Единственным богатством Семена Александровича, кроме маленького фордика, полученного в награду от Серго Орджоникидзе за отличную работу над организацией выставки "Наши достижения", были книги. Библиотеку он собрал удивительную (у меня сохранилось дедовское многотомное собрание сочинений Достоевского - дореволюционное, в голубой, с черно-золотой вязью, обложке), и в детстве папа часами просиживал возле книжных полок, "заглатывая" русскую и зарубежную классику. В одиннадцать лет посвятил Семену Александровичу "Оду о лесе", начинавшуюся словами: "Деревья, устремленные в небо, как мачты, шумят и печально так шепчутся с ветром. О, лес!" Семен Александрович с удивлением прочел стихи и хитро прищурился: "Признавайся, Юлька, у какого японского поэта списал?" Обиделся папа тогда очень… Надо сказать, это был первый и последний раз, когда Семен Александрович сына обидел. Он был редким отцом: о его чувстве такта и деликатности папа не раз писал.
Отрывок из рассказа "Папа, прости меня, пожалуйста".
Самое страшное, это когда кричат на детей. Отец никогда в жизни не крикнул на меня. Он позволял спорить с ним, он терпел даже тогда, когда я начал повышать голос: если не хватает логики, верх берут чувства - он обижался, затворялся в себе, но ни разу, сколько я помню его, не смел унизить меня окриком, потому что ребенок лишен права на защиту, ибо его защита - слезы, а это путь в трусость и бессилие.

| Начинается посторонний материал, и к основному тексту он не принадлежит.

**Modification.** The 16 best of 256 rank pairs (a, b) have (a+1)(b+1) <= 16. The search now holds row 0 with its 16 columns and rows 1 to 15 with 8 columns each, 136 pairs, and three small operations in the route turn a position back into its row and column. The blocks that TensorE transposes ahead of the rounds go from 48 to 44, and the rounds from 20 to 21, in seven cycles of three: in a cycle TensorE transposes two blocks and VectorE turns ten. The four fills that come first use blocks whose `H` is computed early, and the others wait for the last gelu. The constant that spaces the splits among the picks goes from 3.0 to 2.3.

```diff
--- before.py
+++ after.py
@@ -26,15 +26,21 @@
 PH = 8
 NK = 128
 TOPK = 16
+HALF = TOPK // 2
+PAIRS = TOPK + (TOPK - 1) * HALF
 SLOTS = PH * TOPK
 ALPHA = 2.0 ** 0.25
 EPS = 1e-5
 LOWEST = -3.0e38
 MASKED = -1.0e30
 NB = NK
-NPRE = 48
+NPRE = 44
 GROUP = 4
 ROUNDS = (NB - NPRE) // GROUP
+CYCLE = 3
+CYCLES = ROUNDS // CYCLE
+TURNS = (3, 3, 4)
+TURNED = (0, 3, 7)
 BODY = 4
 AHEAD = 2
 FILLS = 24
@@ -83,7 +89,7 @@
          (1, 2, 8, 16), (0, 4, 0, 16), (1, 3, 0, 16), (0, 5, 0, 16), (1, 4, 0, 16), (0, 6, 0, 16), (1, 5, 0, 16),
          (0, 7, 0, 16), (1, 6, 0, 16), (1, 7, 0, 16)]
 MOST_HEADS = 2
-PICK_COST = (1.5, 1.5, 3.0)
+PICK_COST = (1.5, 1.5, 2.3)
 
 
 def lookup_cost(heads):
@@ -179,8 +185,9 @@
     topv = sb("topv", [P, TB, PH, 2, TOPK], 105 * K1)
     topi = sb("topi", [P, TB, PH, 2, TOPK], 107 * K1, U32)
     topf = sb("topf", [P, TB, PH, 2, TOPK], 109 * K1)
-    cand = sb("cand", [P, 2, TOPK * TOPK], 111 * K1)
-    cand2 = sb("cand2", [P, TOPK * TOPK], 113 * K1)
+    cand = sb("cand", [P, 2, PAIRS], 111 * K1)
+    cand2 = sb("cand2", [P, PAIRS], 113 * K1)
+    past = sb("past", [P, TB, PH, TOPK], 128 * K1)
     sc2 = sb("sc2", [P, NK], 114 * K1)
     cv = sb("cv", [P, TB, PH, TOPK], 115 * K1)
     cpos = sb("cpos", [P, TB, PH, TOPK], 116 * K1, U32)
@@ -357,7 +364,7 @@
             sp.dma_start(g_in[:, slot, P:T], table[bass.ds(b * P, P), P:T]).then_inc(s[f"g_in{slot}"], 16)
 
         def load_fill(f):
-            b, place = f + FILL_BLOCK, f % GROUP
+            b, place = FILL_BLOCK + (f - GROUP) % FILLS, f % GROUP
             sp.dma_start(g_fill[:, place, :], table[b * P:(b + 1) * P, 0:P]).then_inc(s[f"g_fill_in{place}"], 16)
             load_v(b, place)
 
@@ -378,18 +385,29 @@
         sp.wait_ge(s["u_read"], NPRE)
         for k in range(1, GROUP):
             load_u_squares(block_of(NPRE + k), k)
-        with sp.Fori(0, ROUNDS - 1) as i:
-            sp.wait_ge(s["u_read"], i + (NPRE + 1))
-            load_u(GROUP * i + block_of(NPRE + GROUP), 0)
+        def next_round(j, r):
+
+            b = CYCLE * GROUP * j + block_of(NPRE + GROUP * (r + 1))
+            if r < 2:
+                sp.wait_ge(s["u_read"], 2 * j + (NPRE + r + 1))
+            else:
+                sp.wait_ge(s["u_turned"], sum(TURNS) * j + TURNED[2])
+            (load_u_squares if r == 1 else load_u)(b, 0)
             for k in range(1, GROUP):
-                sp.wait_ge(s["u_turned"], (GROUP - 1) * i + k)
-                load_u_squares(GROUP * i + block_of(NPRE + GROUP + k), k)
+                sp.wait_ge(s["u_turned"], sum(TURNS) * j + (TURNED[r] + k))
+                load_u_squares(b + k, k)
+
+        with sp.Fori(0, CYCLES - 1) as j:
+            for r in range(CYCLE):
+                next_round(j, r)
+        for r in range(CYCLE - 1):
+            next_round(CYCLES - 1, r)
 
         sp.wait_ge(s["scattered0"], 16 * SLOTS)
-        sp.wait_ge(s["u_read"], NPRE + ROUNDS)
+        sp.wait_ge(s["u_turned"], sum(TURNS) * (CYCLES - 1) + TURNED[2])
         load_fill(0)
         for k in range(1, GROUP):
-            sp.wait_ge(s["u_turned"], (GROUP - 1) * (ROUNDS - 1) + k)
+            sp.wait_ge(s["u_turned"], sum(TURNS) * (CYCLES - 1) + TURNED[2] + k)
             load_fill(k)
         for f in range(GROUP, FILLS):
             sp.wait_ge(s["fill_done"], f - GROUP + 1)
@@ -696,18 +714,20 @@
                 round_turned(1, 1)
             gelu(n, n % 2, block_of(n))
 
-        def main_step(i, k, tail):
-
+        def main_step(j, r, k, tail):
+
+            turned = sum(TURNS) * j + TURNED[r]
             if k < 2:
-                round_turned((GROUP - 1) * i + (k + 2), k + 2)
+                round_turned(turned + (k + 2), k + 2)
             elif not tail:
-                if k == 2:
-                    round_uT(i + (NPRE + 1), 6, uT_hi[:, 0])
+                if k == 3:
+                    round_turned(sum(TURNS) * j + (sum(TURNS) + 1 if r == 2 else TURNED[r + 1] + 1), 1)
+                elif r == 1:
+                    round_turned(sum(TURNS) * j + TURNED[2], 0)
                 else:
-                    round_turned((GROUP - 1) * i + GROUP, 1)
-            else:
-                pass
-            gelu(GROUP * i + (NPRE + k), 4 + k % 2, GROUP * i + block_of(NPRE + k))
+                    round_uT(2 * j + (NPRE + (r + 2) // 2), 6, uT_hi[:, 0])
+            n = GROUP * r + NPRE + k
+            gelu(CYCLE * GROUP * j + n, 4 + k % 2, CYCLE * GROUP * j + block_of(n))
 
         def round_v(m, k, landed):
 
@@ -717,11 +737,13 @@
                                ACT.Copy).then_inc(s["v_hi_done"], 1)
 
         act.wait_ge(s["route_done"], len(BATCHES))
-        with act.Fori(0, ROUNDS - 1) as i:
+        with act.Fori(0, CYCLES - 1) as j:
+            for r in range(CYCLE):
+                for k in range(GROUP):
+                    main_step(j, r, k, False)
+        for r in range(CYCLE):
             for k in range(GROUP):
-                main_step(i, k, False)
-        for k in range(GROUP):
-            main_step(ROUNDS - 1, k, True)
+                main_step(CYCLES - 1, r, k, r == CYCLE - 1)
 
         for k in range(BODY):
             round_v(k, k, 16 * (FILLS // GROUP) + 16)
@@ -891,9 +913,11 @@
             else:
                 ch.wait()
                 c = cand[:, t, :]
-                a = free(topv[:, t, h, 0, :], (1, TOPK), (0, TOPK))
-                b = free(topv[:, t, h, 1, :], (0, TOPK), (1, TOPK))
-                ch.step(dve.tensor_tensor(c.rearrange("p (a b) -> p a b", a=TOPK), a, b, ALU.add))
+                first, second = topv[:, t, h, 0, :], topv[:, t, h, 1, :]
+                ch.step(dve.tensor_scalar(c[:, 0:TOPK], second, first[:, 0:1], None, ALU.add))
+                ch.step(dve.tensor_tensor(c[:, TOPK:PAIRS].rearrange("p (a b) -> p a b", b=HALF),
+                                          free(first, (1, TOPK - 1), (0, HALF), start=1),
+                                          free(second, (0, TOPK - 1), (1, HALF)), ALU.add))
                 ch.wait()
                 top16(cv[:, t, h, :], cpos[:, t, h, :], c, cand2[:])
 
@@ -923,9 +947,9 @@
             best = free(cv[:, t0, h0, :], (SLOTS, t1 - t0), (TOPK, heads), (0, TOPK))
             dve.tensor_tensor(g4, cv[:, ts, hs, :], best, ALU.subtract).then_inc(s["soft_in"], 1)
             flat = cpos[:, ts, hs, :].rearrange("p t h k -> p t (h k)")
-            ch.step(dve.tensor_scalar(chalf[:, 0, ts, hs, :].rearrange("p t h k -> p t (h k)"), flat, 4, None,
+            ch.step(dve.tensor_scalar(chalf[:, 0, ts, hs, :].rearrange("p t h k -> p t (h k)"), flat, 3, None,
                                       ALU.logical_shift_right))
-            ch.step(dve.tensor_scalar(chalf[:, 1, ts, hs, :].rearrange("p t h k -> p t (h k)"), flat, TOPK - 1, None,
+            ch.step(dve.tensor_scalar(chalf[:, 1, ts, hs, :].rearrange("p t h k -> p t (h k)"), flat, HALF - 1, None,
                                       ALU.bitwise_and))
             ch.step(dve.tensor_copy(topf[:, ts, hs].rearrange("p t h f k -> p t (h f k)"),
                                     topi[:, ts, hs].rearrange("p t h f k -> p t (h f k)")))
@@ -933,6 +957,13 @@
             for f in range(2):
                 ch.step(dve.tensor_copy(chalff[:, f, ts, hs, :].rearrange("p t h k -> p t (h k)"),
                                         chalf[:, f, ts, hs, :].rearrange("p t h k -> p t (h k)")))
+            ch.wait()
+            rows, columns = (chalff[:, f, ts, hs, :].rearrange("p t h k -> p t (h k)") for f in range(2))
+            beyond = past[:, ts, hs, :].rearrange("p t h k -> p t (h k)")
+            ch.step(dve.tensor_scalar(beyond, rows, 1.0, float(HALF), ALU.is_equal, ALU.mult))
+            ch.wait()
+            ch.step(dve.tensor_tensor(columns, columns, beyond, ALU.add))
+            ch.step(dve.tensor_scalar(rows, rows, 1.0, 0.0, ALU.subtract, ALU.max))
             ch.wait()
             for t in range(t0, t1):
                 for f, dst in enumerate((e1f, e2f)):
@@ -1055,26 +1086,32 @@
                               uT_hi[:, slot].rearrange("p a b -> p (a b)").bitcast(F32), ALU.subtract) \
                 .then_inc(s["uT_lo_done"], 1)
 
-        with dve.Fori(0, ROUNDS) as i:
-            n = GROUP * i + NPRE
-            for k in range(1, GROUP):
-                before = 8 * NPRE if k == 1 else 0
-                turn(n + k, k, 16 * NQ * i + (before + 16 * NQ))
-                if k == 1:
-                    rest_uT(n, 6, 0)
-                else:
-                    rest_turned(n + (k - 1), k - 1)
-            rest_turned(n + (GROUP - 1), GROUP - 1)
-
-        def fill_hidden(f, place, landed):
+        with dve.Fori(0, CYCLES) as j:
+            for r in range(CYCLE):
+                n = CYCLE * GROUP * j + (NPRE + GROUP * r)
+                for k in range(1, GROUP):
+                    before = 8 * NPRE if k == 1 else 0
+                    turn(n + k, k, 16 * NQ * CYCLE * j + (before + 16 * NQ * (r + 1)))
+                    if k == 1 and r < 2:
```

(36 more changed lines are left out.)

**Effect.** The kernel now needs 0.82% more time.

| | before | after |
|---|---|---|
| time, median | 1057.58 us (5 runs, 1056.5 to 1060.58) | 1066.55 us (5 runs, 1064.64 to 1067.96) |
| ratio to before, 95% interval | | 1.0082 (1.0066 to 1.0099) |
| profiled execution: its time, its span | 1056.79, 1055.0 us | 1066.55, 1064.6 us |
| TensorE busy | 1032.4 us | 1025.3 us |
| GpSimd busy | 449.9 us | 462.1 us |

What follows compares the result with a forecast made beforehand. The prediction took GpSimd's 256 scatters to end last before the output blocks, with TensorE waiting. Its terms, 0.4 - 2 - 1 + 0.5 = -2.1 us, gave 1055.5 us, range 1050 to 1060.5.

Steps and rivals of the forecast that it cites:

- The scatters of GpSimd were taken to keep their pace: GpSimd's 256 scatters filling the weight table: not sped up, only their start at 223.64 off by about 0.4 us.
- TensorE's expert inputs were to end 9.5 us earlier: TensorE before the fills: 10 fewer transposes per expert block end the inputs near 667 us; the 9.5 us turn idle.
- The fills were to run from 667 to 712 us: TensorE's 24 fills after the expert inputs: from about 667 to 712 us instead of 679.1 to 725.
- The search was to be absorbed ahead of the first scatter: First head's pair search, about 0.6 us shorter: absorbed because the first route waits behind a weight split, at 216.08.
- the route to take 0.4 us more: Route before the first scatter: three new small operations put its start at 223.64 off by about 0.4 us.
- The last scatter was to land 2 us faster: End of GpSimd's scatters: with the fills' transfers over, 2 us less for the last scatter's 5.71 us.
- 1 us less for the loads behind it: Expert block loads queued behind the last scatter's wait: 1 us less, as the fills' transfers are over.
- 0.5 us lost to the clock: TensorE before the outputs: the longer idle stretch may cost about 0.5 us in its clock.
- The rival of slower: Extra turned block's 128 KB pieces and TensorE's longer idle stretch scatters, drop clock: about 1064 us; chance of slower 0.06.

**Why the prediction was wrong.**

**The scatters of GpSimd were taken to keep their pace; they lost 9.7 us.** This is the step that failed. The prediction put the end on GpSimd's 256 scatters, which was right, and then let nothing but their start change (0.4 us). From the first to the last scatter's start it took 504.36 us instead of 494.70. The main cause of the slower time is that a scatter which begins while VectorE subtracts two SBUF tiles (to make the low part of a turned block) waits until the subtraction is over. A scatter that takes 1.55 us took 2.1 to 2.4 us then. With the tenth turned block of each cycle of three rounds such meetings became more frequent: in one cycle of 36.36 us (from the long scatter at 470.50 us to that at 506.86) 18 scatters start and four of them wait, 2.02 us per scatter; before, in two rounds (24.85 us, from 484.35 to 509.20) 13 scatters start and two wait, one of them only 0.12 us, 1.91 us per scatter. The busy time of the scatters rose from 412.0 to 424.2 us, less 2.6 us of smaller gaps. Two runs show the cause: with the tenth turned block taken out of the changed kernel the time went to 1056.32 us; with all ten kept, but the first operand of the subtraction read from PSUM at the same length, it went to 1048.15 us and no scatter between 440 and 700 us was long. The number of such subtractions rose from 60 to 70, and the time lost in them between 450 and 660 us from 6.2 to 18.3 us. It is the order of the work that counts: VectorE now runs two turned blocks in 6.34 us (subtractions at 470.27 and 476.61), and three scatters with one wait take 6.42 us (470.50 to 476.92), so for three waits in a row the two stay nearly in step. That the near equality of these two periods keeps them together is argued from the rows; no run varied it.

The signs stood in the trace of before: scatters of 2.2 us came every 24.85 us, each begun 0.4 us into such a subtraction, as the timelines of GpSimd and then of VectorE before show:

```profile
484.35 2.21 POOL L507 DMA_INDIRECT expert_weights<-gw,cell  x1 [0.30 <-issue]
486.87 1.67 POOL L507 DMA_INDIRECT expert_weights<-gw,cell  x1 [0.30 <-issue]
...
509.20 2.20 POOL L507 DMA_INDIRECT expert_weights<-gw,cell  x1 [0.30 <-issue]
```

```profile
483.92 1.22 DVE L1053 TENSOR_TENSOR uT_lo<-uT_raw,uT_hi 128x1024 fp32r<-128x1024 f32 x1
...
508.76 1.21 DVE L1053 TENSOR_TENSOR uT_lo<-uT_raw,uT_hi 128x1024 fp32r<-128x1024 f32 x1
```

Папу часто отправляли от школы на литературные конкурсы, викторины и конференции. На одной из конференций в 47-м году шестнадцатилетним мальчишкой он впервые повстречался с писателем Борисом Полевым, с которым впоследствии неоднократно пересекался по репортерским и писательским делам.
Из дневника отца 1963 года.
Первое знакомство наше состоялось в библиотеке имени Сталина на читательской конференции, посвященной "Повести о настоящем человеке". На эту конференцию приехал Борис Николаевич.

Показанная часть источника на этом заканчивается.